MIAME, a standard developed by the Microarray Gene Expression Data Society (MGED), lays out the absolute minimum amount of information researchers should provide to allow experiment reproducibility. Several journals now require researchers to meet MIAME requirements when submitting research for publication. "Increasing efforts have been made to standardize the way in which data is reported and shared," Culhane says.
"MGED is trying to use standard object models for microarray data as well as data for proteomics, mass spectrometry data, and 2-D gels," says Culhane. "We hope that there will be standard ontologies for all of these so that researchers can do better database queries and more effective data analysis," she adds.
ERRORS IN MATH
The major trend in the last couple of years has been to analyze microarray data relative to genetic processes and pathways, Olshen says. "Someone may identify 500 genes that seem interesting in the experiment, but then it is extremely time consuming for the biologist to go through those lists to try to figure out what those genes mean and their relationship to biological processes. Now, with the help of many types of software, people are much better able to process data on the genes of interest and interpret the meaning of their experiment," he says.
Still, major errors are often made in the statistics of microarray papers, says Olshen. "The one mistake that's made in about half of all microarray papers, is when people cluster data. If you have two cancer samples, and you find that all the data from cancer one clusters together and all the data from cancer two clusters together, this is interesting because that means that the gene-expression profile and the two samples may be different."
But then the researchers make a mistake, he says. Instead of selecting all 40,000 genes, they instead choose a subset of genes that can distinguish the two cancer types. It is a subtle error, Olshen says, but it is one that makes expression patterns appear distinguished when they are not.

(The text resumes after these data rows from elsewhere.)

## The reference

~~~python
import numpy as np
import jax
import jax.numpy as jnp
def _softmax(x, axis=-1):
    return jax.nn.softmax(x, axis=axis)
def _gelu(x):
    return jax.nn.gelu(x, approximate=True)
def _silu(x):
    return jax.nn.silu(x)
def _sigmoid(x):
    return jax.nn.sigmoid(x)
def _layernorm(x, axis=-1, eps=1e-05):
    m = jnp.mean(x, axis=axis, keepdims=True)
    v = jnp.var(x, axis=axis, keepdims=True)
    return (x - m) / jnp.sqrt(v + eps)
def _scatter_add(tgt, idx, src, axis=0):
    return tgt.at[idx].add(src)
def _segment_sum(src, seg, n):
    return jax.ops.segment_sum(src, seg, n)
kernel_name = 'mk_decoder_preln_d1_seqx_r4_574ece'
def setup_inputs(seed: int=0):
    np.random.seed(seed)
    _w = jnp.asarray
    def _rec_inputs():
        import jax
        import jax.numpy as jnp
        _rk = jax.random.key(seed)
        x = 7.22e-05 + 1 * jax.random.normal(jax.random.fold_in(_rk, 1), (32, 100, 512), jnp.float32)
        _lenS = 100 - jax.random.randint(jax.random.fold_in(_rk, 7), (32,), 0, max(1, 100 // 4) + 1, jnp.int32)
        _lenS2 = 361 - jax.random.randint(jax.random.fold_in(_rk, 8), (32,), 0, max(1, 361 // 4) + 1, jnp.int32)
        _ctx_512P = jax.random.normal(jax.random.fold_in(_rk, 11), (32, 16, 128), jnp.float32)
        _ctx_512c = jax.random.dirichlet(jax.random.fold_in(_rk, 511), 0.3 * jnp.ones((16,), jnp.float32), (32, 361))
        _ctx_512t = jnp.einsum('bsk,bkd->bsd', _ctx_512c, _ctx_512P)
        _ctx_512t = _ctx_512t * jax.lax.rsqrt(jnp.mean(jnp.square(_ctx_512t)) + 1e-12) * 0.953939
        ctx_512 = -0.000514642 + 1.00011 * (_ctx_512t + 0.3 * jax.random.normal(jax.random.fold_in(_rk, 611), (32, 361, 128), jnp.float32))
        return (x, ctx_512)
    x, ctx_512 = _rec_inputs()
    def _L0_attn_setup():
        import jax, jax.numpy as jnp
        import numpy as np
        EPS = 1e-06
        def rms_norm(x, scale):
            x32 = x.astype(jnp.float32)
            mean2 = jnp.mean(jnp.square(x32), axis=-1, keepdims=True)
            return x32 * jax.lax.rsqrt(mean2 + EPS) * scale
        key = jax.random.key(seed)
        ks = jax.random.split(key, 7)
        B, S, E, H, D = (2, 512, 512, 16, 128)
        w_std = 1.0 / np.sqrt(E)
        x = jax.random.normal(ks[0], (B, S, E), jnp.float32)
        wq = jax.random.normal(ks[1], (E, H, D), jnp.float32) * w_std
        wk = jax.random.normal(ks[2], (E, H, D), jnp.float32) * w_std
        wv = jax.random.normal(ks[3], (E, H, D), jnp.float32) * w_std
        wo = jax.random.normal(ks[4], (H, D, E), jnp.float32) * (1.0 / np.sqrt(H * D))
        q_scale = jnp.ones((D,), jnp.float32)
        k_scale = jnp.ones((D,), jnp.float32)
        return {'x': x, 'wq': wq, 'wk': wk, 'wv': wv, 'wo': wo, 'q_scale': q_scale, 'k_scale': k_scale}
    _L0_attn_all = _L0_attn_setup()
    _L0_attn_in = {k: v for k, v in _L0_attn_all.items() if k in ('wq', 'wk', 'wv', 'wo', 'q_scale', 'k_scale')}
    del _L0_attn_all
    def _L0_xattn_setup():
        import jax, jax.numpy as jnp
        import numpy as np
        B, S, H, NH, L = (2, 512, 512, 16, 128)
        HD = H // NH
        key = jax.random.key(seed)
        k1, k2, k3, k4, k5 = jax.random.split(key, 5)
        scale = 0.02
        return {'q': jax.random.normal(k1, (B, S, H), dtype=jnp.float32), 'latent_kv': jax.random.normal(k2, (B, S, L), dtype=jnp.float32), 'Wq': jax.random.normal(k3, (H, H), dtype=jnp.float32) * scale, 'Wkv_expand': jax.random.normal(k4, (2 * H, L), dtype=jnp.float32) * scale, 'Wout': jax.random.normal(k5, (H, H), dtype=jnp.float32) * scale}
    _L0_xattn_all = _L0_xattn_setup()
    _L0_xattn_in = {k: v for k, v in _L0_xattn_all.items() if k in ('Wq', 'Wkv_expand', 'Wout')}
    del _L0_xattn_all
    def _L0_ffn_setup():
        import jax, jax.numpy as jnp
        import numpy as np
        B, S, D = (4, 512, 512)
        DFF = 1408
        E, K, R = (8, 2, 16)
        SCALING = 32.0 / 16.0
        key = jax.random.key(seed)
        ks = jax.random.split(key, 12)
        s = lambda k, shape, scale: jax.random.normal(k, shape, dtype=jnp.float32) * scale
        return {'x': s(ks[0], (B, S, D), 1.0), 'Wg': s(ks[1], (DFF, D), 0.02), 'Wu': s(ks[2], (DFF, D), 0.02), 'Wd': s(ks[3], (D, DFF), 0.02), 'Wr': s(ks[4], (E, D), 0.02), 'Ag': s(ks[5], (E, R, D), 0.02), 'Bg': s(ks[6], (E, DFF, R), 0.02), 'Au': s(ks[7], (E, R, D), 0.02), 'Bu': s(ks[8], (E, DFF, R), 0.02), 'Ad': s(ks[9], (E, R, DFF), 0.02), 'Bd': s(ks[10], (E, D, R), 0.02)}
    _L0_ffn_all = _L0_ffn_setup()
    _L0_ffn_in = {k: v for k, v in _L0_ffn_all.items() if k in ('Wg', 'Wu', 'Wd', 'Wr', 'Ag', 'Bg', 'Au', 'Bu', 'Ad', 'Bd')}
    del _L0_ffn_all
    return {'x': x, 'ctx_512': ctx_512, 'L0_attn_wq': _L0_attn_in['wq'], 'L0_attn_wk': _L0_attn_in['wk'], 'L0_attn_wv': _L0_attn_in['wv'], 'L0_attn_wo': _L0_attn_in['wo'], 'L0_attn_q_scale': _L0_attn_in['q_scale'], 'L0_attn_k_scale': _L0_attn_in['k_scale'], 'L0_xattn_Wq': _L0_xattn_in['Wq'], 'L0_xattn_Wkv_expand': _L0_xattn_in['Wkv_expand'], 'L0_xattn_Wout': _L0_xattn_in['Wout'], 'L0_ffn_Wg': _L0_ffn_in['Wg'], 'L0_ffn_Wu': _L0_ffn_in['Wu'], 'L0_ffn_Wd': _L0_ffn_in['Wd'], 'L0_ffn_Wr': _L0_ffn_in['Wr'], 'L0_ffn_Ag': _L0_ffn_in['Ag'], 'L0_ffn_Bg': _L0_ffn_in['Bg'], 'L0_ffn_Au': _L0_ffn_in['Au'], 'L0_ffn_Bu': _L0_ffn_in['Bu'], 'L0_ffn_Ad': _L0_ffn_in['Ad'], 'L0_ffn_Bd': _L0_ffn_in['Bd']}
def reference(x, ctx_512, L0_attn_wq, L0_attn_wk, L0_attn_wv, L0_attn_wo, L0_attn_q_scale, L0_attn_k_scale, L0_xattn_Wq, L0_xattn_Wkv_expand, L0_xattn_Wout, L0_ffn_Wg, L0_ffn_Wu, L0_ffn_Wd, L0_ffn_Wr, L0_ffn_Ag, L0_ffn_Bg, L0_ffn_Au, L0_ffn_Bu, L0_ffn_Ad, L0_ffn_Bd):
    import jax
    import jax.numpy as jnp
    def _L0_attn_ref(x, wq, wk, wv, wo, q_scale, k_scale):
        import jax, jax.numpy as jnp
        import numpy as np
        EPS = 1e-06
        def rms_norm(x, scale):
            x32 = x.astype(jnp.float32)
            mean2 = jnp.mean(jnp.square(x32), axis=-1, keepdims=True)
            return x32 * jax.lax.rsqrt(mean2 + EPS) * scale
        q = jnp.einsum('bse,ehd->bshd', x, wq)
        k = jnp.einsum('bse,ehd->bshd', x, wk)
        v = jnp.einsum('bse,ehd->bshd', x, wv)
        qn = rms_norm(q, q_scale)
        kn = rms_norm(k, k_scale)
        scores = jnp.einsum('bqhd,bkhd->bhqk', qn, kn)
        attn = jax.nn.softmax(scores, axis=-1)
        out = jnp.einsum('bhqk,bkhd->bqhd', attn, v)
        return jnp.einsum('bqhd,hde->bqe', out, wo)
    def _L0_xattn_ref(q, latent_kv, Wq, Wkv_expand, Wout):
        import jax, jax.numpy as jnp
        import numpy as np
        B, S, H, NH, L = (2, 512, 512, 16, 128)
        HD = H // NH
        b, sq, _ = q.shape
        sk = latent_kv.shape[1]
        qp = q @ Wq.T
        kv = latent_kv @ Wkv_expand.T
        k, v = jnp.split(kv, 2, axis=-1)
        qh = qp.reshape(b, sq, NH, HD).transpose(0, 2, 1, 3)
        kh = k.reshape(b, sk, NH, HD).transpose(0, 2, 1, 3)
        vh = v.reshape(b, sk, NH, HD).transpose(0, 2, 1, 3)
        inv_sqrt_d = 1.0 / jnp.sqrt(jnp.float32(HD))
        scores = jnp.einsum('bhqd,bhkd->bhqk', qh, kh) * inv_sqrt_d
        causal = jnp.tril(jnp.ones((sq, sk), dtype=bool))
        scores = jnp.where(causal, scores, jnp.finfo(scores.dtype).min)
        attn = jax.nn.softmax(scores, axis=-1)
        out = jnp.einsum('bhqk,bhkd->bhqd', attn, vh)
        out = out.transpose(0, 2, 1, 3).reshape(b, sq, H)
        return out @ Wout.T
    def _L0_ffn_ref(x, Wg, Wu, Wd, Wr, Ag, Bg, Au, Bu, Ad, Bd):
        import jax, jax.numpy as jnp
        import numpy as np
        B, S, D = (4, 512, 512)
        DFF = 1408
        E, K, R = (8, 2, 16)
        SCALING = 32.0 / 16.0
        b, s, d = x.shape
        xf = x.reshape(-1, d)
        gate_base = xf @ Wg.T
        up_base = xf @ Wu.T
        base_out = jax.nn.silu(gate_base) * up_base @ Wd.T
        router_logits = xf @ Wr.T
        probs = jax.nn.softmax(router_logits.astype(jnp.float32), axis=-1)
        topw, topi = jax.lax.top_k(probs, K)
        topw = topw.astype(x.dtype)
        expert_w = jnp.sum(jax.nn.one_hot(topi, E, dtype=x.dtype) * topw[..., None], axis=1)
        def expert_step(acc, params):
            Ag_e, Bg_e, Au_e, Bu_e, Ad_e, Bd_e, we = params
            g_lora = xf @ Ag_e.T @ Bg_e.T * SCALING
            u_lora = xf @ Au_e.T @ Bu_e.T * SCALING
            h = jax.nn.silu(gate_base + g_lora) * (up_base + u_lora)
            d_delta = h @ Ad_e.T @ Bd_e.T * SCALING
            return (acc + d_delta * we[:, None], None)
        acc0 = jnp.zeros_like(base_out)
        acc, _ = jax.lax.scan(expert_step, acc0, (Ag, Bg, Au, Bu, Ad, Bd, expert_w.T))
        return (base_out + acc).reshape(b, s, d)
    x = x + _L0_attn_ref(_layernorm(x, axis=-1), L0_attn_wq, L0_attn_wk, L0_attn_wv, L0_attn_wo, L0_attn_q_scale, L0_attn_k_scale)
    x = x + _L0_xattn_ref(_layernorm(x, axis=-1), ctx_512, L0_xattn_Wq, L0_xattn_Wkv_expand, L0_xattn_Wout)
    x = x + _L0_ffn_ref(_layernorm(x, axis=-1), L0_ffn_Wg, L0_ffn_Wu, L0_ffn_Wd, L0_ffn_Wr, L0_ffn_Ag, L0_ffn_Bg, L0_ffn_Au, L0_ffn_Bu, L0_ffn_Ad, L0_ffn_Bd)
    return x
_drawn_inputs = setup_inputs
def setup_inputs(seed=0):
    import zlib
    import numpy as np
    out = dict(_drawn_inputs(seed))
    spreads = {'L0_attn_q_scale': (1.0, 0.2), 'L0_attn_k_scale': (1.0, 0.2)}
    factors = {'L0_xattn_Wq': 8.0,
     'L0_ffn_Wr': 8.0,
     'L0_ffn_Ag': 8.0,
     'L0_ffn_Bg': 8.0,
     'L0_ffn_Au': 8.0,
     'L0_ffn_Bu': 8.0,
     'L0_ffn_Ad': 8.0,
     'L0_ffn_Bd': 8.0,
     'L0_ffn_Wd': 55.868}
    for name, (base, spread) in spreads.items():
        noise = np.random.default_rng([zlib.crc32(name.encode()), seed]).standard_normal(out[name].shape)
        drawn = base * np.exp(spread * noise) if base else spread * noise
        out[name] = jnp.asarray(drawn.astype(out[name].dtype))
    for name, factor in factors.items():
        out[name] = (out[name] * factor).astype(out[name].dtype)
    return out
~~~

"Another common error is that people will develop prediction models to determine whether they have cancer type one or cancer type two from their gene-expression data," Olshen says. "But they'll only have, say, five or 10 samples with which they are working." Correctly predicting four samples out of five gives an accuracy rate of 80%. "But with only five samples, there's a huge variability in that number. The point is that you look at sample sizes that are so small that the variability of your prediction as to make it meaningless," he concludes.
So researchers need more than just solid statistical packages when working with array data, says Wolfgang Huber, with the molecular genome analysis division at the German Cancer Research Center in Heidelberg. "You need a good experimental design and directed biological questions to guide the analysis of microarray data."
"Often, there are a lot of transcriptional changes associated with a certain biological condition or disease, but only a few of them play a causal role," Huber adds. "The challenge is to isolate these from the mass of bystanders. You need to pull together all available metadata or additional datasets to achieve this."